インストール方法は Force.com IDE と同様に、[Help] > [Install New Software...] で Location に http://www.multimodus.hr/apex-editor-ls-updateを指定します。 なお、Force.com IDE のインストールガイドに記載されている Eclipse 3.6 を利用すると、改行ができない状態になりますので、Eclipse 3.7 を利用しましょう。

利用してみて気に入ったら、[Window] > [Preferences] > [General] > [Editors] > [File Associations] で *.cls と *.trigger の Associated editors で Apex Editor LS を [Default] に指定しましょう。

Rich Visualforce Editor

標準では提供されない、Visualforce ページのコードアシスタンスを利用するには、Rich Visualforce Editor を利用しましょう。

richvf

インストール方法は、 Force.com IDE と同様に、[Help] > [Install New Software...] で Location に http://dl.dropbox.com/u/12269376/RichVisualForceEditorUpdateSiteを指定します。

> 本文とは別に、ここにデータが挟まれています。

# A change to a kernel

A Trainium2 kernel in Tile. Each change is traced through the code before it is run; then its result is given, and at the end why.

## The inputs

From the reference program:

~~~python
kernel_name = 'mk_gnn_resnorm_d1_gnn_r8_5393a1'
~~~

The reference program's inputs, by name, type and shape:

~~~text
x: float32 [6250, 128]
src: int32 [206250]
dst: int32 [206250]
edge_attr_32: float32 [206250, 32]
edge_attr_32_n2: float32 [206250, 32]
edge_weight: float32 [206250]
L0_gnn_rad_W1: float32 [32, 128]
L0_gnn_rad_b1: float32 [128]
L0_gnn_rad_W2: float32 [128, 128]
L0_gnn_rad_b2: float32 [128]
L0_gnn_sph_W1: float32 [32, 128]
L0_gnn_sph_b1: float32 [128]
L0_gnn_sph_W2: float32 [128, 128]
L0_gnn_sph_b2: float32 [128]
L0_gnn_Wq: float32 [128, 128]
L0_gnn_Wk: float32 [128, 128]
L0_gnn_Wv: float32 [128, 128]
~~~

※公式サイトのトップで案内されている Rich Visualforce Editor 2.0 の jar をダウンロードして、eclipse/plugins/ フォルダに配置して Eclipse を再起動する方法では動作しませんでした。

こちらも気に入ったら、[File Associations] で *.page と *.component をデフォルト設定しましょう。 Eclipse のプラグインや設定は以上です。 標準そのままよりも、かなり快適な開発環境ができましたね。 次は、便利なブラウザ組込みスクリプトをご紹介します。

Force.com-Metadata-Tool

当社が誇るスーパープログラマ、minoaw さんの作品 Force.com-Metadata-Tool です。 Salesforce のオブジェクト定義をブラウザから一発で参照できるため、非常に重宝しています。

metatool

インストール方法は上記 GitHub の Readme に分かりやすく書いてあります。 Firefox の場合はReadme の通りですが、Chrome 等の他のブラウザの場合、ページ下部の bookmarklet を利用しましょう。 要するに、ブックマークの URL にこの内容を記載すれば動作します。 上のイメージのようにブックマーク バーに入れておけば、利用したいときに押下すれば良い訳です。

最後に、本家 Salesforce の開発者コンソールも着実に進化していますので、ご紹介したいと思います。

開発者コンソール

Winter '14 では開発者コンソールに以下の機能が追加されます。

  • 保存順序のデバッグビュー DML アクションによるレコードのコミットに至るまでの処理が、オブジェクト別にトリガ、入力規則、ワークフローなどで色分けされて時系列に表示されます。これは待ち望まれていた機能ですよね!

DevConsoleSaveOrder

※プレビュー環境の sandbox ではトリガやワークフローで更新を行っても No save order events となって保存順序が表示されませんが、正式バージョンアップで利用可能になると思われます

  • View State タブによるビューステートの検証(ベータ) Visualforce ページのビューステートを詳細に調査できるようになります。

Viewstate

  • コード検索

    Apex クラス、トリガ等の複数のファイル形式を横断的に検索できるようになります。リリースノートでは Ctrl + F で利用可能と記載されていますが、プレビュー環境の sandbox を見る限りは Ctrl + Shift + H で起動できるようです。

そのほかにも、以下のような機能が追加されます。

  • クエリエディタでの SOSL 検索のサポート
  • 開発者コンソールから JavaScript や CSS などの静的リソースを直接作成・編集可能
  • 特定のクラスやトリガを指定して、ログレベルを個別に変更可能
  • Visualforce ページエディタのプレビューボタン

開発者コンソールは少々動作が重いのが欠点ですが、Force.com IDE にはない便利な機能が色々ありますので、是非利用してみて下さい。

最後に

Force.com 開発に便利なプラグインや設定、開発者コンソールなどを紹介してきましたが、いかがでしたでしょうか。 開発環境やツールは日々進化していますので、これから更に良いものが出てくるかもしれませんね。